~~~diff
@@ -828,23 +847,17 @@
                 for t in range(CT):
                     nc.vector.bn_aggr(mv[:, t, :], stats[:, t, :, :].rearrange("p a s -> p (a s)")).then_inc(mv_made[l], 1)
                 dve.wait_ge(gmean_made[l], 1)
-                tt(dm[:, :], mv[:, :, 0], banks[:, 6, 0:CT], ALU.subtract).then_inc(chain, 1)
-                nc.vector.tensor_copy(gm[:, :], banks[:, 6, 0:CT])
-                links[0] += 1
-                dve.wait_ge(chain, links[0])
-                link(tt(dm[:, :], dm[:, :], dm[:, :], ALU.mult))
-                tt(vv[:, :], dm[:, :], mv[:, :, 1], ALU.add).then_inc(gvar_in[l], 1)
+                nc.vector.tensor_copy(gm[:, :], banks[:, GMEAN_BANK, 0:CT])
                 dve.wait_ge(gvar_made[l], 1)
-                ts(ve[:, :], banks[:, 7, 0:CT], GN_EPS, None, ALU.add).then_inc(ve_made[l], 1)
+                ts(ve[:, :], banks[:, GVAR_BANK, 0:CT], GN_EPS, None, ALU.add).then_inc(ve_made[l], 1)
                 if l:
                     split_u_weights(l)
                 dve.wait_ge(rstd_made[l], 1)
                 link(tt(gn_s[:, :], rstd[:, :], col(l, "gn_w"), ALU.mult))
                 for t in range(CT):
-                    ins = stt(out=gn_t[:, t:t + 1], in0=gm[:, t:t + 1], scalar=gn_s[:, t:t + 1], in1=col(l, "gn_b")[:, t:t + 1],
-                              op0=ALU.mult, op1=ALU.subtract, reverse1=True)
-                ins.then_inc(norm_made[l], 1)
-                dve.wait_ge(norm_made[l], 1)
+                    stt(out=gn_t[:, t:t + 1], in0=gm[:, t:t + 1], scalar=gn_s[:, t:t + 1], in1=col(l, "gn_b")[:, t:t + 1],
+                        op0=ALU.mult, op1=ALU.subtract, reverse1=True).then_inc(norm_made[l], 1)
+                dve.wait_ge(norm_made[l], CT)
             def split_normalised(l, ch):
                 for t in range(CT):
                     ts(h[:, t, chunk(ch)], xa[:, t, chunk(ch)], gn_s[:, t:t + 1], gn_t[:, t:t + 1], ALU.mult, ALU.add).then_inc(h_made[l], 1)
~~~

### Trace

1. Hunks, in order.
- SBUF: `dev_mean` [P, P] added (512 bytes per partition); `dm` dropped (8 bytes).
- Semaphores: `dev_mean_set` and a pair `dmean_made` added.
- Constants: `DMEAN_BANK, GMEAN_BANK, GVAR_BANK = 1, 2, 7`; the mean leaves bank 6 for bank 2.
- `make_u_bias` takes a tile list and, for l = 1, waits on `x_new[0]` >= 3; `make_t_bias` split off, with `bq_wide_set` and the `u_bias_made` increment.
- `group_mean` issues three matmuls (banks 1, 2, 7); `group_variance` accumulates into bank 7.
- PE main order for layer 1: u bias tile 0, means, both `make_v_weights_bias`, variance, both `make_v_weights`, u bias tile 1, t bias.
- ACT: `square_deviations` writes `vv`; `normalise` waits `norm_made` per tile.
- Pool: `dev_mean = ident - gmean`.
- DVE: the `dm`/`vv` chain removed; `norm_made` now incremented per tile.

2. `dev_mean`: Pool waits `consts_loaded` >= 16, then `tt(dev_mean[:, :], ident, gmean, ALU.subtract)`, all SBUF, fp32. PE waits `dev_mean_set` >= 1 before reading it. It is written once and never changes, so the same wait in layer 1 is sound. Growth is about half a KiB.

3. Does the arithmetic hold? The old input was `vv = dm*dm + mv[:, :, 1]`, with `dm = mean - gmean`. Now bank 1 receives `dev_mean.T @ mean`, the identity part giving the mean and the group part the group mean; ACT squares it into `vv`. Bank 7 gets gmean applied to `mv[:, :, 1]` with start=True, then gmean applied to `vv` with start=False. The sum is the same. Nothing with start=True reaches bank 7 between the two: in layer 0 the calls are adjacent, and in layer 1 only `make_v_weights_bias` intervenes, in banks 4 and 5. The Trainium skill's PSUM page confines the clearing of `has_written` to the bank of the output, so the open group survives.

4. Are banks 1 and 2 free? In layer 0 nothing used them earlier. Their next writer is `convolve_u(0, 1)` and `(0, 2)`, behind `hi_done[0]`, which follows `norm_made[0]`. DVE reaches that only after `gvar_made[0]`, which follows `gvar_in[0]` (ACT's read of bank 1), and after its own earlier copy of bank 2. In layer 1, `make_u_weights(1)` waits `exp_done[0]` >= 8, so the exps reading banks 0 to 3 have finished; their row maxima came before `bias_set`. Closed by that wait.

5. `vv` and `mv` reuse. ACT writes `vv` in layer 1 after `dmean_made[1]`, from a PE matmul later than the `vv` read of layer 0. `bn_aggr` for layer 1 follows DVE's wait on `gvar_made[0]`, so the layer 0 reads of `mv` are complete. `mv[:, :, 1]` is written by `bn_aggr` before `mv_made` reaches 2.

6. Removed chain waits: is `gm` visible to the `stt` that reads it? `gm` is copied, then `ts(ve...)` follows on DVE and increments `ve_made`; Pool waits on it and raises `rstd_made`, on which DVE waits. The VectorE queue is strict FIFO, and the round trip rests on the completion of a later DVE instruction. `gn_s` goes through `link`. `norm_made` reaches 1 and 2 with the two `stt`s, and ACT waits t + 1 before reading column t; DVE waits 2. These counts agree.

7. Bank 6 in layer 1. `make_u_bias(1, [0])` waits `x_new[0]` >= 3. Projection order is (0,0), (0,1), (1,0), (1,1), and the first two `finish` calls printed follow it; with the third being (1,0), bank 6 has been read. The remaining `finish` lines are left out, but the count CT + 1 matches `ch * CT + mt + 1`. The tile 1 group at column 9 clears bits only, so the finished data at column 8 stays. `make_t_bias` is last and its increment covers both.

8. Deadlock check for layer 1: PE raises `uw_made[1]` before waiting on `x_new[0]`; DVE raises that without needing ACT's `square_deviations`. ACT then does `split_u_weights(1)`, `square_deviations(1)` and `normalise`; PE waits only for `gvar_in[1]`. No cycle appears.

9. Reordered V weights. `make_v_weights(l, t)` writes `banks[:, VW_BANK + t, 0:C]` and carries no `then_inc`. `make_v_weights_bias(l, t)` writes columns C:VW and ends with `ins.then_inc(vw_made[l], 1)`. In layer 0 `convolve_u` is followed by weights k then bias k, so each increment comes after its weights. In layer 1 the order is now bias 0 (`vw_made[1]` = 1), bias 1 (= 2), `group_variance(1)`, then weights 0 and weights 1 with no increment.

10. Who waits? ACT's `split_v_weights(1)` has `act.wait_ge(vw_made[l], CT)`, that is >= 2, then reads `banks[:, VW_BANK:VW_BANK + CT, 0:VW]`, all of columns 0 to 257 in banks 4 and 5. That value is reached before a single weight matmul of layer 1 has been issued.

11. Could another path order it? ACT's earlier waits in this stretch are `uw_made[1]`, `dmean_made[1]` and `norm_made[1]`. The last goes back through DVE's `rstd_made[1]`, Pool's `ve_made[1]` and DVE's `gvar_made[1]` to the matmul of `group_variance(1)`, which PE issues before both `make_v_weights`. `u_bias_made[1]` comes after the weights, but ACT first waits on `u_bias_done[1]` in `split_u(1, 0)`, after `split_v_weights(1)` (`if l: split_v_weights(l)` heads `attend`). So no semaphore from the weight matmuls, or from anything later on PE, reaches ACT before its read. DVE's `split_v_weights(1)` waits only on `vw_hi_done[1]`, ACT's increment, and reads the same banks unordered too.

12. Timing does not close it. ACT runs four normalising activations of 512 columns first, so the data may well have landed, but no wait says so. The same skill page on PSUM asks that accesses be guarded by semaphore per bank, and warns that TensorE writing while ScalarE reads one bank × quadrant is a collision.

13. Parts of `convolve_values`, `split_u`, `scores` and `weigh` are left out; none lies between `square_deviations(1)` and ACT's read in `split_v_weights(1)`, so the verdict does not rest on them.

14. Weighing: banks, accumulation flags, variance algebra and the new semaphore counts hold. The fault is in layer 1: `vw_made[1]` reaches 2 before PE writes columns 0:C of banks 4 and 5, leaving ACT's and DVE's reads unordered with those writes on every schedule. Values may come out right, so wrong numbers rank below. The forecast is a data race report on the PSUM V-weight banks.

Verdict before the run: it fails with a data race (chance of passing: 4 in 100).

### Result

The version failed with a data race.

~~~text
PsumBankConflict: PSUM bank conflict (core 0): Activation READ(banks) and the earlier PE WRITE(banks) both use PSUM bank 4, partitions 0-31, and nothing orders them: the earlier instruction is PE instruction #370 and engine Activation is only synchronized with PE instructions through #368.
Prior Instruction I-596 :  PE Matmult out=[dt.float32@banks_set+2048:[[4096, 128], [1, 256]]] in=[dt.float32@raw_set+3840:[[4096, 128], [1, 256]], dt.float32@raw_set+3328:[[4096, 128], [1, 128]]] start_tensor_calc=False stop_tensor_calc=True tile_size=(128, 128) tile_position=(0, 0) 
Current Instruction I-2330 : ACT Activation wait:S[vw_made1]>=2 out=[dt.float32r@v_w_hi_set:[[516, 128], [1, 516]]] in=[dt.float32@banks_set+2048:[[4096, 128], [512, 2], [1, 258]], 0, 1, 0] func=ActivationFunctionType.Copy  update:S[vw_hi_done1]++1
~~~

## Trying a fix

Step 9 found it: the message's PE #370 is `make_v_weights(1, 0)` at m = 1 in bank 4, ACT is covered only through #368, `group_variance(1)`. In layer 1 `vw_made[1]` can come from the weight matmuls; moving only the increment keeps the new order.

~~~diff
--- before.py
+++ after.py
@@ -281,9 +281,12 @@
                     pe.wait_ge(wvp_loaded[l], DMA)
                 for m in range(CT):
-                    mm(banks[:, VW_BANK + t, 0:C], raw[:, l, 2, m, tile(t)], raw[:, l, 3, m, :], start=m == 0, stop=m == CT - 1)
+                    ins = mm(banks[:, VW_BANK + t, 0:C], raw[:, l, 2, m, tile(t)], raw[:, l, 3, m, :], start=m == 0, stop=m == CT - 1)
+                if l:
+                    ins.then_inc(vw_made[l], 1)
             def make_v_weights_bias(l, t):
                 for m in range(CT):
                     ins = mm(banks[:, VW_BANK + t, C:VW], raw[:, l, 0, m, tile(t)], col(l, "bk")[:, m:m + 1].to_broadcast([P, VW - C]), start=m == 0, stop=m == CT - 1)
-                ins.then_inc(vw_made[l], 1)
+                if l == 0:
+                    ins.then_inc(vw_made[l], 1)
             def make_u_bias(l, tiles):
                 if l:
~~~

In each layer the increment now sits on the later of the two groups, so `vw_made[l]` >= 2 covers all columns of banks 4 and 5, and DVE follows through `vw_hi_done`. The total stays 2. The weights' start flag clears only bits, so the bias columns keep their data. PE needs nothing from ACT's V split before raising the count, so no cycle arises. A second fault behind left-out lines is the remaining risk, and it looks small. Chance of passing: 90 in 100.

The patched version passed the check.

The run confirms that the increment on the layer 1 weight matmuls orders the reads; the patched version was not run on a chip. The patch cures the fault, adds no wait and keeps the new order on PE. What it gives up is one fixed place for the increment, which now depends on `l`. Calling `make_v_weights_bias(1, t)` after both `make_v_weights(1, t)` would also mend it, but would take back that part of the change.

#### Requirement:
Check every line of the data, and copy the ones that contain "between".

#### Written answer:
3. Does the arithmetic hold? The old input was `vv = dm*dm + mv[:, :, 1]`, with `dm = mean - gmean`. Now bank 1 receives `dev_mean.T @ mean`, the identity part giving the mean and the group part the group mean; ACT squares it into `vv`. Bank 7 gets gmean applied to `mv[:, :, 1]` with start=True, then gmean applied to `vv` with start=False. The sum is the same. Nothing with start=True reaches bank 7 between the two: in layer 0 the calls are adjacent, and in layer 1 only `make_v_weights_bias` intervenes, in banks 4 and 5. The Trainium skill's PSUM page confines the clearing of `has_written` to the bank of the output, so the open group survives.
13. Parts of `convolve_values`, `split_u`, `scores` and `weigh` are left out; none lies between `square_deviations(1)` and ACT's read in `split_v_weights(1)`, so the verdict does not rest on them.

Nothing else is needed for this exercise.